# Dataset section
● ● ● ● ●

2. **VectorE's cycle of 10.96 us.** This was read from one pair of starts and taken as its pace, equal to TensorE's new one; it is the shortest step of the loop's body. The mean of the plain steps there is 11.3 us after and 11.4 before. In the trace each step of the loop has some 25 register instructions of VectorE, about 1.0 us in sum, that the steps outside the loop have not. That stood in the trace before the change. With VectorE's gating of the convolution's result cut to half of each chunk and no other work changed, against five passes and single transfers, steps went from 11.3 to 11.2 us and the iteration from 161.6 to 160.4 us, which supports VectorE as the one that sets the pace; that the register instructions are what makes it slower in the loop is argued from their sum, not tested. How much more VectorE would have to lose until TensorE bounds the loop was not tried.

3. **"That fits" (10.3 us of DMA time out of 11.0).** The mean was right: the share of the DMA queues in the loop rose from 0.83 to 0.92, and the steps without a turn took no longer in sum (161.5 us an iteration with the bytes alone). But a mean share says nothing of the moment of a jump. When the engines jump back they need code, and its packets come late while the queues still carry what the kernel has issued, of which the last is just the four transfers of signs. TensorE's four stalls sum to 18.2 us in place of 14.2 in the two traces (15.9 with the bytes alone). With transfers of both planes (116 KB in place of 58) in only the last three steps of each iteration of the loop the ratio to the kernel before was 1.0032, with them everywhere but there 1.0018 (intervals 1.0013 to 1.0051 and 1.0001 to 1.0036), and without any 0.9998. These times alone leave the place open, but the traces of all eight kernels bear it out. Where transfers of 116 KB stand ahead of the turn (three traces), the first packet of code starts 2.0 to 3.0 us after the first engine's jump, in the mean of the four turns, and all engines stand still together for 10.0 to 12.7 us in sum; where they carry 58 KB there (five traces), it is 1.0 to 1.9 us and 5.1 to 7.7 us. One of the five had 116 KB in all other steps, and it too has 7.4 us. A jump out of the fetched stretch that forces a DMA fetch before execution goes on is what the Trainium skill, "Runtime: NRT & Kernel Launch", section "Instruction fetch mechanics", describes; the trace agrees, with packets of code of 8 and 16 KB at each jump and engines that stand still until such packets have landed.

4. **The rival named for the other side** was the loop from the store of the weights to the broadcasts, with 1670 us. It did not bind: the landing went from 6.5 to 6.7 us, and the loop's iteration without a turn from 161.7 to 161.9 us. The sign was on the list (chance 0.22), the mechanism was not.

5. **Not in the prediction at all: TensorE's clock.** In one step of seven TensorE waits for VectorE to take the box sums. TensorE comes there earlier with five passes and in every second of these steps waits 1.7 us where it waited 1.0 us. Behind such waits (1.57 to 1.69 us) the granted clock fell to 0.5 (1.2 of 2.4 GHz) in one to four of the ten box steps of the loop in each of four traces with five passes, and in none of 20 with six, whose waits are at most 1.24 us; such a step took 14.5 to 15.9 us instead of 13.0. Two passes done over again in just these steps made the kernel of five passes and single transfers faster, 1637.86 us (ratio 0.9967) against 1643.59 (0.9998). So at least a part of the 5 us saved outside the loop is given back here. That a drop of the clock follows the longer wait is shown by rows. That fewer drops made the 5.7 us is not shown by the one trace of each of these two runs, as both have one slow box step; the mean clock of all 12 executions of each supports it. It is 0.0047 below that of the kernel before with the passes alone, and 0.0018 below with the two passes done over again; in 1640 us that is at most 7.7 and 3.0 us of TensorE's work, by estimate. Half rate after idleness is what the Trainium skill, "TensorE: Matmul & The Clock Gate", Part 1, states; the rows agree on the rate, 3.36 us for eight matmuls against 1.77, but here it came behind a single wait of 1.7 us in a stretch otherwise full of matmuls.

● ● ● ● ●

# Your objective
Using the data above, copy each line that contains "went".

# Exercise result
2. **VectorE's cycle of 10.96 us.** This was read from one pair of starts and taken as its pace, equal to TensorE's new one; it is the shortest step of the loop's body. The mean of the plain steps there is 11.3 us after and 11.4 before. In the trace each step of the loop has some 25 register instructions of VectorE, about 1.0 us in sum, that the steps outside the loop have not. That stood in the trace before the change. With VectorE's gating of the convolution's result cut to half of each chunk and no other work changed, against five passes and single transfers, steps went from 11.3 to 11.2 us and the iteration from 161.6 to 160.4 us, which supports VectorE as the one that sets the pace; that the register instructions are what makes it slower in the loop is argued from their sum, not tested. How much more VectorE would have to lose until TensorE bounds the loop was not tried.
4. **The rival named for the other side** was the loop from the store of the weights to the broadcasts, with 1670 us. It did not bind: the landing went from 6.5 to 6.7 us, and the loop's iteration without a turn from 161.7 to 161.9 us. The sign was on the list (chance 0.22), the mechanism was not.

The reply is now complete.